– Да, смерть у нее была очень мучительной. А ты боишься боли, Юленька?
Я чуть не фыркнула. С того момента, как я связалась с вампирами, я чего только не пережила. Что уж говорить про боль.
– А твое какое склизнячье дело?
– Тебе же интересно, зачем тебя сюда привезли.
Я фыркнула.
– Тебя тетя не отшлепает за то, что ты ей малину обгадишь? Она же так пыжилась… Надеялась, бедная, что я до вечера дозрею.

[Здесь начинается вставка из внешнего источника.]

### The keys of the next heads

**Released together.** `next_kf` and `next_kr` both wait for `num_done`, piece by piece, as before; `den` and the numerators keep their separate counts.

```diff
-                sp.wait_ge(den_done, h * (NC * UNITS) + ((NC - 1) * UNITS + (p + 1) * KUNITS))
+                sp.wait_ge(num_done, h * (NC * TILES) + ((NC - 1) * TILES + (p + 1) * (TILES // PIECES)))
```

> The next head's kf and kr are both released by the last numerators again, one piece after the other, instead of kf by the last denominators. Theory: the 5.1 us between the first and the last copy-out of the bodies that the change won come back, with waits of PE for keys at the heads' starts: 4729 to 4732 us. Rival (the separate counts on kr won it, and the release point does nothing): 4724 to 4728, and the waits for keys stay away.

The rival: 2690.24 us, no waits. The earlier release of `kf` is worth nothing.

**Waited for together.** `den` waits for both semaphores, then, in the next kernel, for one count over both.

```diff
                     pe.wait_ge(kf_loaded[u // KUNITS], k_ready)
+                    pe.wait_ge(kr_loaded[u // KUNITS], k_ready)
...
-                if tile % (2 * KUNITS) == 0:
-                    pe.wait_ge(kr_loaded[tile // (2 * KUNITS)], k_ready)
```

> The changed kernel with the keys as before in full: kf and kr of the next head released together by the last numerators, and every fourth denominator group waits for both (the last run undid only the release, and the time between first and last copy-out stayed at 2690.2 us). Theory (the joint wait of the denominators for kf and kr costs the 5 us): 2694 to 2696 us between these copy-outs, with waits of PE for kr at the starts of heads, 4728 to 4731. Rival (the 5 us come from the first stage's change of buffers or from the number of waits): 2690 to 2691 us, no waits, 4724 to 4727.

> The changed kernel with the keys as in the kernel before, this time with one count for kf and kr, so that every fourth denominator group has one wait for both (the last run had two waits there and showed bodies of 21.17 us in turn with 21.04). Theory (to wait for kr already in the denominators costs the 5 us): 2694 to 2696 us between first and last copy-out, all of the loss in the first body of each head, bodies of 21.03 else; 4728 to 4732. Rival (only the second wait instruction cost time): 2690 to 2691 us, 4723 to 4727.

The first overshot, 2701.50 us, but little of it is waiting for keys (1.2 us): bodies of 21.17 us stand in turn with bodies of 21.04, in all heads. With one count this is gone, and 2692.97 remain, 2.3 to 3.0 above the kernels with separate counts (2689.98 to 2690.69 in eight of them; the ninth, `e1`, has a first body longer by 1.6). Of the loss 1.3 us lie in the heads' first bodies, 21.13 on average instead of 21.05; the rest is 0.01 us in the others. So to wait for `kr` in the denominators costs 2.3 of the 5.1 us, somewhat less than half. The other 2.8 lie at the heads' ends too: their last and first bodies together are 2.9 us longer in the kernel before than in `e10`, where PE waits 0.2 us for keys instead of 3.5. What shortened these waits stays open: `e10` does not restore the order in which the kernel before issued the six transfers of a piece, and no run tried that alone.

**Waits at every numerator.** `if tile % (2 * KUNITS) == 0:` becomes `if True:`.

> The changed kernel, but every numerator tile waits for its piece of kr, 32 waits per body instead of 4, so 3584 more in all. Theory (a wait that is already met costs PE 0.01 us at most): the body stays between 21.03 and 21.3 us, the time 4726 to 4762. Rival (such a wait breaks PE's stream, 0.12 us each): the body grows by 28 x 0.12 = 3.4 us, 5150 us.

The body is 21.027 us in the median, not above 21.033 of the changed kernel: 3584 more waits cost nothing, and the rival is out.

– Ты не дозреешь – улыбнулся склизень, проводя пальцами по моей щеке и спускаясь ниже по шее, к груди.
Блин. Будь у меня руки свободны… Меня аж передернуло от отвращения. Казалось, что за его пальцами остается мерзкий липкий след. Но орать и требовать неприкосновенности я не стала. А вместо этого ехидно улыбнулась.
– Твоя тетя мне все расскажет. И подозреваю, что она не дотерпит до вечера. А мне интересно другое. Что за способности ты получил от отца?
Слизень от неожиданности даже убрал руку. Я вздохнула с облегчением. Тем более рука у него тоже была на редкость неприятная. Пухлая, с короткими толстыми пальцами, поросшими серыми волосками и с какой-то пористой нездоровой кожей.
Гадость.
– Ты хочешь знать, что я получил от отца?
– Да. Или его тип силы не наследуется?
– Наследуется. Но через поколение.
– Ага. То есть ты – просто спермоносец, – догадалась я. – Почетный осеменитель во благо Христа? А сам – полная бездарность? М-да… ничего, бывает! Тут главное, чтобы импотентом не сказаться! И свинкой не болеть! А еще от женщин держаться подальше. А то еще яйца оторвут на фиг.
Склизень вскочил с кровати – и вылетел вон, провожаемый моим издевательским смехом.
А я крепко задумалась.
Меня держат тут вот уже несколько дней. Два – точно. И ничего не пытаются сделать. Наоборот, организм чистят от последствий транспортировки. То есть от наркоты. Это хорошо. А что плохо?
А плохо другое.
Вряд ли мне простят смерть отца Алексея. И мои вопли, что он был козел, козлом и помер, роли не сыграют. Если бы я так не довела этих двоих, они бы сказали мне, чего ждать. А я довела. И теперь мучаюсь ожиданием.